What each qualifier tells the receiver

The qualifier prefix on all is the catch-all verdict:

v=spf1 include:_spf.google.com -all   # hardfail: reject unlisted senders
v=spf1 include:_spf.google.com ~all   # softfail: accept but mark suspicious
v=spf1 include:_spf.google.com ?all   # neutral: no policy statement
v=spf1 include:_spf.google.com +all   # pass everything: do not use

A receiver evaluating an unlisted sender produces an SPF result accordingly: -all yields fail, ~all yields softfail, ?all yields neutral. With +all everyone passes, which defeats the purpose of publishing SPF at all.

When to use which

  • ~all (softfail) while you are still discovering senders. New domains, recent migrations, or any setup where you are not yet certain you've listed every marketing platform, ticketing system, CRM, and transactional provider should start here. Softfail rarely causes outright rejection, so a sender you forgot won't be silently dropped — it just gets flagged.
  • -all (hardfail) once your inventory is complete and verified. This is the protective end state: unlisted servers spoofing your domain get rejected. Reach it deliberately, after confirming nothing legitimate sends from outside the record.
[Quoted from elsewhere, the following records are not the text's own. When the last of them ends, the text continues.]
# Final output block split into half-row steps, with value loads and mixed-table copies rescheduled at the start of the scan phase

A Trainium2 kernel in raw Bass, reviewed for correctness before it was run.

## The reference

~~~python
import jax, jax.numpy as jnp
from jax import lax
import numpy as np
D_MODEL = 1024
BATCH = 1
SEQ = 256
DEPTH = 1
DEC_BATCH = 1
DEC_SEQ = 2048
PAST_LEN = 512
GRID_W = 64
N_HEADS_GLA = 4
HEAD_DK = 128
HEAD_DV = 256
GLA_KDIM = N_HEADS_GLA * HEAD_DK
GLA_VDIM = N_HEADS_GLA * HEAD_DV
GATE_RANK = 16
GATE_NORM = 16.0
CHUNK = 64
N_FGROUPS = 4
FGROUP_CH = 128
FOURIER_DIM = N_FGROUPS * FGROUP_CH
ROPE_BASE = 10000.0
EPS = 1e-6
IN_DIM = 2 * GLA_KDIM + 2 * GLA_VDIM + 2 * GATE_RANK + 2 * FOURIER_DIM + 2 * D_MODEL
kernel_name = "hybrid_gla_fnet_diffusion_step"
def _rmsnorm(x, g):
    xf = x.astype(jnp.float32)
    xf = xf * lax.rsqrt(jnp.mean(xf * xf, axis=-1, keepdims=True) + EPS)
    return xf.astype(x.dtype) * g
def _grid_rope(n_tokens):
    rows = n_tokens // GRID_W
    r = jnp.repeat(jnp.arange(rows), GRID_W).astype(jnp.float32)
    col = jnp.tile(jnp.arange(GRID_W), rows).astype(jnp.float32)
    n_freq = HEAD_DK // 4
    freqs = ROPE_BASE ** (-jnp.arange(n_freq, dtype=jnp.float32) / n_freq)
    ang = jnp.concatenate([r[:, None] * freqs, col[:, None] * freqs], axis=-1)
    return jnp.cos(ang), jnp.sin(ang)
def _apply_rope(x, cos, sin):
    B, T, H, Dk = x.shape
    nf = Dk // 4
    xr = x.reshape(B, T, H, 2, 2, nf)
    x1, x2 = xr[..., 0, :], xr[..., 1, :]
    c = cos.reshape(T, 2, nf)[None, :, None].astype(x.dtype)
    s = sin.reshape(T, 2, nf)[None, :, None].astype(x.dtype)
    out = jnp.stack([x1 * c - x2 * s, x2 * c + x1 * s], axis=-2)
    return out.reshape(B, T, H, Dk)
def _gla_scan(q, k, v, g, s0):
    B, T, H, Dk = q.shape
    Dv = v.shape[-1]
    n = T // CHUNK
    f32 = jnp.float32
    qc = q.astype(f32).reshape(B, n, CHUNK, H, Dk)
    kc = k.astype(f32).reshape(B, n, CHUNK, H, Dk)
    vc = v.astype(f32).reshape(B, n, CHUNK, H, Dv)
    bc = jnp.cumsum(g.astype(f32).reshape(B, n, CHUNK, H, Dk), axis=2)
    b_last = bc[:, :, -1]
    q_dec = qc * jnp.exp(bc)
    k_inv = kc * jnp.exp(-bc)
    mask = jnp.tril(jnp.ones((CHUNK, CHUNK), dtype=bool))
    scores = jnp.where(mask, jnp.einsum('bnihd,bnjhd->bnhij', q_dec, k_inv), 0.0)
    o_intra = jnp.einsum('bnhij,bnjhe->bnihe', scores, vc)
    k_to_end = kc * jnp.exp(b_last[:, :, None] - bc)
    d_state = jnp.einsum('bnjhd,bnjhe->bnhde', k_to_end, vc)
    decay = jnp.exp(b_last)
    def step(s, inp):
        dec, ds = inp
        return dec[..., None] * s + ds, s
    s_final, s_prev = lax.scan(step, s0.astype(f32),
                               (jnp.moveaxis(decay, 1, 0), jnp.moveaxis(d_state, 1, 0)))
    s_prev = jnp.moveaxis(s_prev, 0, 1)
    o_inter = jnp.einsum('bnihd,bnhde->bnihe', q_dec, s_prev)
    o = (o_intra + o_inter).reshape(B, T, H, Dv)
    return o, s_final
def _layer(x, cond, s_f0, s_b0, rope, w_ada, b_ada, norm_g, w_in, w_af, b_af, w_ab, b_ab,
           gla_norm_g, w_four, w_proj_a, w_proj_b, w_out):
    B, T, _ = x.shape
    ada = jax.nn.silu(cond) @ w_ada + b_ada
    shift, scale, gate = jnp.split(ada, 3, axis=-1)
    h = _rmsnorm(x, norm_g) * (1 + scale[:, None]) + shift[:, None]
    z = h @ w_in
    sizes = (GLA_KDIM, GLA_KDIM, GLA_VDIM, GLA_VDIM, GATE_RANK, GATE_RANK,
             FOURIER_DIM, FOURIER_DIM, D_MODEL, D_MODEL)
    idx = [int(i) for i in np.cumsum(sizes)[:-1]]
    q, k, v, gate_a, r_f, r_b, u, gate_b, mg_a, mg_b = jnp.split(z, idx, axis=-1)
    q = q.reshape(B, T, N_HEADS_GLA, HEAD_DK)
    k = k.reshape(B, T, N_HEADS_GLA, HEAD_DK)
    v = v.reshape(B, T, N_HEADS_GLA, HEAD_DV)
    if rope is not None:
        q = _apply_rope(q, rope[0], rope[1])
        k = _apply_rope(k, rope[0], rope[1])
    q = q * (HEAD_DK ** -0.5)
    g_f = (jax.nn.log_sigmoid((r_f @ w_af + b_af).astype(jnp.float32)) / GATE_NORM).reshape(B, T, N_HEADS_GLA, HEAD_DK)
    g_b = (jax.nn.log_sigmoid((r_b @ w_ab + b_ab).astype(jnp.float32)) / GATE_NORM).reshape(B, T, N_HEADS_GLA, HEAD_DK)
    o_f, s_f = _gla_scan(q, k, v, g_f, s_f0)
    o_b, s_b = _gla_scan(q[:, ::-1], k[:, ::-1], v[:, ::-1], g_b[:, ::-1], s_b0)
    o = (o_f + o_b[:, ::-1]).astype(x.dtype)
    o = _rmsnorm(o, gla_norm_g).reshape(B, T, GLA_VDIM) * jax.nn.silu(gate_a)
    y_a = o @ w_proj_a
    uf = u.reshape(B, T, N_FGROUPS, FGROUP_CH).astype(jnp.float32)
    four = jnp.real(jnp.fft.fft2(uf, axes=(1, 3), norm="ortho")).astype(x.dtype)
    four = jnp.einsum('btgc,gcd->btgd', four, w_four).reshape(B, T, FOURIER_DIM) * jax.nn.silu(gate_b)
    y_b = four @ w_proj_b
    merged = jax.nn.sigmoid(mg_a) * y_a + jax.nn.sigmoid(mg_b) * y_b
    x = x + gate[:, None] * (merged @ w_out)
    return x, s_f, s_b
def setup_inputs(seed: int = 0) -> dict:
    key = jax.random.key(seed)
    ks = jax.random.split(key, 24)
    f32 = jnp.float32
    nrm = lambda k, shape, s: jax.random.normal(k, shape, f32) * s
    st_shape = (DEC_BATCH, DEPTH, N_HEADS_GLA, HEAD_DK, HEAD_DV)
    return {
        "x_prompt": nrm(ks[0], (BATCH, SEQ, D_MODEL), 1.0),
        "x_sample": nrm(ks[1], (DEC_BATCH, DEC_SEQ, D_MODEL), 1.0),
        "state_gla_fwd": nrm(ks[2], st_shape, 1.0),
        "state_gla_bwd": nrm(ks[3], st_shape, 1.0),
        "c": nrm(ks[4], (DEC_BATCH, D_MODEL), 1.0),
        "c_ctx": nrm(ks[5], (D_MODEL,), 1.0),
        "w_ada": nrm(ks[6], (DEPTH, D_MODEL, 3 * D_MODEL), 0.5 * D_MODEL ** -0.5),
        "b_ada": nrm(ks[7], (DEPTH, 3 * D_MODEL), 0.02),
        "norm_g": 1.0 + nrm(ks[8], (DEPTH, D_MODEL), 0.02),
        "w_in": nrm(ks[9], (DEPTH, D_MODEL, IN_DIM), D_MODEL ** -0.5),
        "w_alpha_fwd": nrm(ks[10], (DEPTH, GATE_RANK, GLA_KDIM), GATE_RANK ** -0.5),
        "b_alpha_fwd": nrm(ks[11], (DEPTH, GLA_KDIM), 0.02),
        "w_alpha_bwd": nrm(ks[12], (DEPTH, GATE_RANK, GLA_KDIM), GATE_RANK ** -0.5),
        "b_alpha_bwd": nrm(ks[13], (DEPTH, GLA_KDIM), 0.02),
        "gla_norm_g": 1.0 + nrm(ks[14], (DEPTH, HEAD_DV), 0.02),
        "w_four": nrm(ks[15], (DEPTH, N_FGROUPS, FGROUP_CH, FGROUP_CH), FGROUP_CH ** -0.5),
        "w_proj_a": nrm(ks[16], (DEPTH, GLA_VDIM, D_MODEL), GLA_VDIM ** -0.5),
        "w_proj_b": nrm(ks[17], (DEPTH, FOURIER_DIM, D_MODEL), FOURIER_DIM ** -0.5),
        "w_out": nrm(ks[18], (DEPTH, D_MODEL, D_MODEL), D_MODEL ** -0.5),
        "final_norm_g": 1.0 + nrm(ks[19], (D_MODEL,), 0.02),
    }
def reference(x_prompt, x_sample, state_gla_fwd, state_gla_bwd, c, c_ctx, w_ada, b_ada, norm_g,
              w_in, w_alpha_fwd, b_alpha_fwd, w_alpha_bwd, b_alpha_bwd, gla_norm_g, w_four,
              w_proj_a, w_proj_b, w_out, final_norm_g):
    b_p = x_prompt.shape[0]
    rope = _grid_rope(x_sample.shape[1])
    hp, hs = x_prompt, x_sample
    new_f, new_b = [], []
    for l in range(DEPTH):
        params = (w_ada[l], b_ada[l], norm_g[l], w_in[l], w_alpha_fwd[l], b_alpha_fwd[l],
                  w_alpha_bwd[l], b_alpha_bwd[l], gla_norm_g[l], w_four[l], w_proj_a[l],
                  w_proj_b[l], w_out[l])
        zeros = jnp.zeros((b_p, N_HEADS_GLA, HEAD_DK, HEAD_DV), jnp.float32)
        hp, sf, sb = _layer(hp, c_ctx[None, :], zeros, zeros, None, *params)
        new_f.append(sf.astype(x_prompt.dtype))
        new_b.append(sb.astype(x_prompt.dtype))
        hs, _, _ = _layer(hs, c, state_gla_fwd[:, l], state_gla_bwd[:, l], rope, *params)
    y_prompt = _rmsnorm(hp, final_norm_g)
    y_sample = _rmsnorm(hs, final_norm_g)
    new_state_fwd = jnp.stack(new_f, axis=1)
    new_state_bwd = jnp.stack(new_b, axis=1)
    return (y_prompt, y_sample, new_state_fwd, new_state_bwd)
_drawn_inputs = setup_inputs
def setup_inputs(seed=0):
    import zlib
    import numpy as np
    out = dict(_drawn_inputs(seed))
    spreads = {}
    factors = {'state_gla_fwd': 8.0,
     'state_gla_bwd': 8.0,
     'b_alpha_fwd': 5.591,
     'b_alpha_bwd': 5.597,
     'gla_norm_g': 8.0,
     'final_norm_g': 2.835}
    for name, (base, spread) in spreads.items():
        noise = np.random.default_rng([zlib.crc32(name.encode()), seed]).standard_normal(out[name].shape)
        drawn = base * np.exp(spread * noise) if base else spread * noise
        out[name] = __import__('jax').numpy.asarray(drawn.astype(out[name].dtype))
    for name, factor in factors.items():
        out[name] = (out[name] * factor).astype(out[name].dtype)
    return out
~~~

The risk of -all too early is real: any legitimate sender missing from the record sends mail that receivers reject, and you may not notice until someone reports missing email. That's why softfail is the on-ramp, not the destination.

How this interacts with DMARC

SPF alone has a blind spot — it authenticates the envelope sender (the return-path), not the visible From: header a recipient reads. DMARC is what binds authentication back to the From: domain via alignment, and it gives you the safety net for tightening SPF. Deploy DMARC first, start at p=none so you receive aggregate reports, and read those reports to discover every server sending as you. Once the reports show only sources you recognize, you can confidently move SPF to -all and raise DMARC to enforcement.

spf=fail smtp.mailfrom=evil.example   # -all rejected the unlisted sender
dmarc=fail (p=reject) header.from=example.com

Note the SPF void lookup and 10-DNS-lookup limits still apply regardless of the qualifier: if your record exceeds 10 lookups it returns permerror and the all policy never gets evaluated. Keep the record lean and verify it resolves cleanly before relying on -all.